コラム:中国債券相場、下げ続けばオフショア借り入れに影響

[香港 24日 ロイター BREAKINGVIEWS] - 中国当局の規制強化を受けた中国債券相場の下げは、中国株にも波及している。債券市場への圧力が続けば、中国の巨額の外貨建て債務に影響が出る可能性がある。

 11月24日、中国当局の規制強化を受けた中国債券相場の下げは、中国株にも波及している。債券市場への圧力が続けば、中国の巨額の外貨建て債務に影響が出る可能性がある。上海の証券会社で2015年9月撮影(2017年 ロイター/China Daily)

習近平国家主席が金融リスク回避に向けて厳しい措置を講じるなか、債券市場の売り圧力は年初から高まっている。当局は、譲渡性預金を利用した短期借り入れなど、投機筋が使う手法の取り締まりを強化。規制強化に加えて金利先高観から、指標となる10年債の利回りは上昇を続けてきた。

さらに、投資家の懸念を強めているのは、15兆ドルに膨らんだ中国の資産運用業界を対象とした人民銀行のガイドラインだ。10年債利回りは23日、4%台にのせ、2014年以来の高水準を記録した。

中国株の大幅下落が全世界に連鎖した2015年以来、海外投資家は中国市場の動向に敏感になっている。債券市場は株式市場よりも重要だ。業績が低迷する企業や金融機関は、銀行融資の返済や理財商品償還に伴う資金調達で、短期債の発行にますます依存している。

同時に、低い借り入れコストを背景に、多くの中国企業はドル建ての借り入れを増やしている。トムソン・ロイターのデータによると、9月末時点で、中国企業によるドル・ユーロ・円建て債券の発行残高は、前年比24%増加し、1000億ドルを突破した。

企業は銀行からの借り入れも拡大。
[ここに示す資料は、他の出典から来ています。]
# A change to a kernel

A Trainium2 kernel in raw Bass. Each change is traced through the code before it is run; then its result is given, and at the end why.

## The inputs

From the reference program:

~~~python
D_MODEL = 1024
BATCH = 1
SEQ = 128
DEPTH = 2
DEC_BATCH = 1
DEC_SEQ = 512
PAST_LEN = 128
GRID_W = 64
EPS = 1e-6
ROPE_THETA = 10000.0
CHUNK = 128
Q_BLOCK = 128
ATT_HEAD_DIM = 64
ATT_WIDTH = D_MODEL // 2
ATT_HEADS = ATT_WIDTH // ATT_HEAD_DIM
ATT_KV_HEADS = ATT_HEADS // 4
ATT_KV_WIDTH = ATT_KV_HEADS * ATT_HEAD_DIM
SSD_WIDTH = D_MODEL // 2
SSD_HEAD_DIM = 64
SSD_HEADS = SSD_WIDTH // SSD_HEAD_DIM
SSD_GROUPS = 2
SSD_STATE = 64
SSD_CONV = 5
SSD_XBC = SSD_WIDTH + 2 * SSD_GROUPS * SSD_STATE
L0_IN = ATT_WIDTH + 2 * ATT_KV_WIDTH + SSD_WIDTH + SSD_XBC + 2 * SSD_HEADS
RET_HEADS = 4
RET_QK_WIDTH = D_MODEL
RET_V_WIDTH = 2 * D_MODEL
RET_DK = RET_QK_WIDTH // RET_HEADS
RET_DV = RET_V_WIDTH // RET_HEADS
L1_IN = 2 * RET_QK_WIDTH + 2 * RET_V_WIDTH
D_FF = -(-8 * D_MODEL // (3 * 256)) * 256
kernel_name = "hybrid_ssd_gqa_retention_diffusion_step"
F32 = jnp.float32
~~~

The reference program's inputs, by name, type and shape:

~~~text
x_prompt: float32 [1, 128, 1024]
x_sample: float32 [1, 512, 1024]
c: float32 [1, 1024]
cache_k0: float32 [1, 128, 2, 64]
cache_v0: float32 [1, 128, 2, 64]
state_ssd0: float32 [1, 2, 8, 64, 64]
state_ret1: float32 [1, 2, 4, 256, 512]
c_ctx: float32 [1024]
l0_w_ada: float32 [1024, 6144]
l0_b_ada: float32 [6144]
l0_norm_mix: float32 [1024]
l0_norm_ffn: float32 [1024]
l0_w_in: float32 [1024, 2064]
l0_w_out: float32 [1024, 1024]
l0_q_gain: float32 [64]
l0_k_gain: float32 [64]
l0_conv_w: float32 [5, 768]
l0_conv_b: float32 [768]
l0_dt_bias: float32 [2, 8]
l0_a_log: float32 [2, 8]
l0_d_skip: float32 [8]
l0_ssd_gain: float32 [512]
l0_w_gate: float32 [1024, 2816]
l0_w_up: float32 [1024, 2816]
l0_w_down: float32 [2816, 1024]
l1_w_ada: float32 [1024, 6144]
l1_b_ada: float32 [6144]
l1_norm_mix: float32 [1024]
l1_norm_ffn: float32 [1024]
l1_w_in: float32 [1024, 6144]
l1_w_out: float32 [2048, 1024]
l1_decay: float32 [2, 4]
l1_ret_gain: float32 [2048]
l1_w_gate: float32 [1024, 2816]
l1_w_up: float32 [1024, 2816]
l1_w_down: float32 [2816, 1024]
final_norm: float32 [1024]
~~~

フィッチ・レーティングによると、外資銀行の中国へのエクスポージャーは2017年上期に13%増加し、1兆9000億ドルと過去最高を記録した。その大半は外貨建て。

中国債券相場の下落が本格的になり、国内金利が上昇すれば、借り手は外貨での借り入れを増やそうとする。ただ、借り手は、投資家を見つけるのに苦労するかもしれない。中国のドル建て債券の投資家の大半は中国国内の投資家だ。ストレスが続けば、弱い発行体は、どの通貨であれ借り入れが難しくなり、オフショアでのデフォルト(債務不履行)がまず始まるだろう。そうなれば、事態は2015年の時よりも深刻になる。

●背景となるニュース

*中国国債の利回りは年初から上昇基調に。11月に入ってからは、当局が企業の借り入れと資産運用業界を対象に規制強化を示唆したことから、利回りは急上昇。

*11月24日時点で、指標となる10年債利回りは4%を上回り、2014年以来の高水準。中国の政策銀行である国家開発銀行の10年債利回りも5%近くで推移している。

*中国株式市場は急反落し、CSI300指数は約1年半ぶりの大幅な下げとなった。

*中国人民銀行(中央銀行)は13─17日の週に大量資金供給を行い、年初からネットで資金供給に転じた。24日時点では、年初からネットで750億ドルの資金供給となる。

*筆者は「Reuters Breakingviews」のコラムニストです。本コラムは筆者の個人的見解に基づいて書かれています。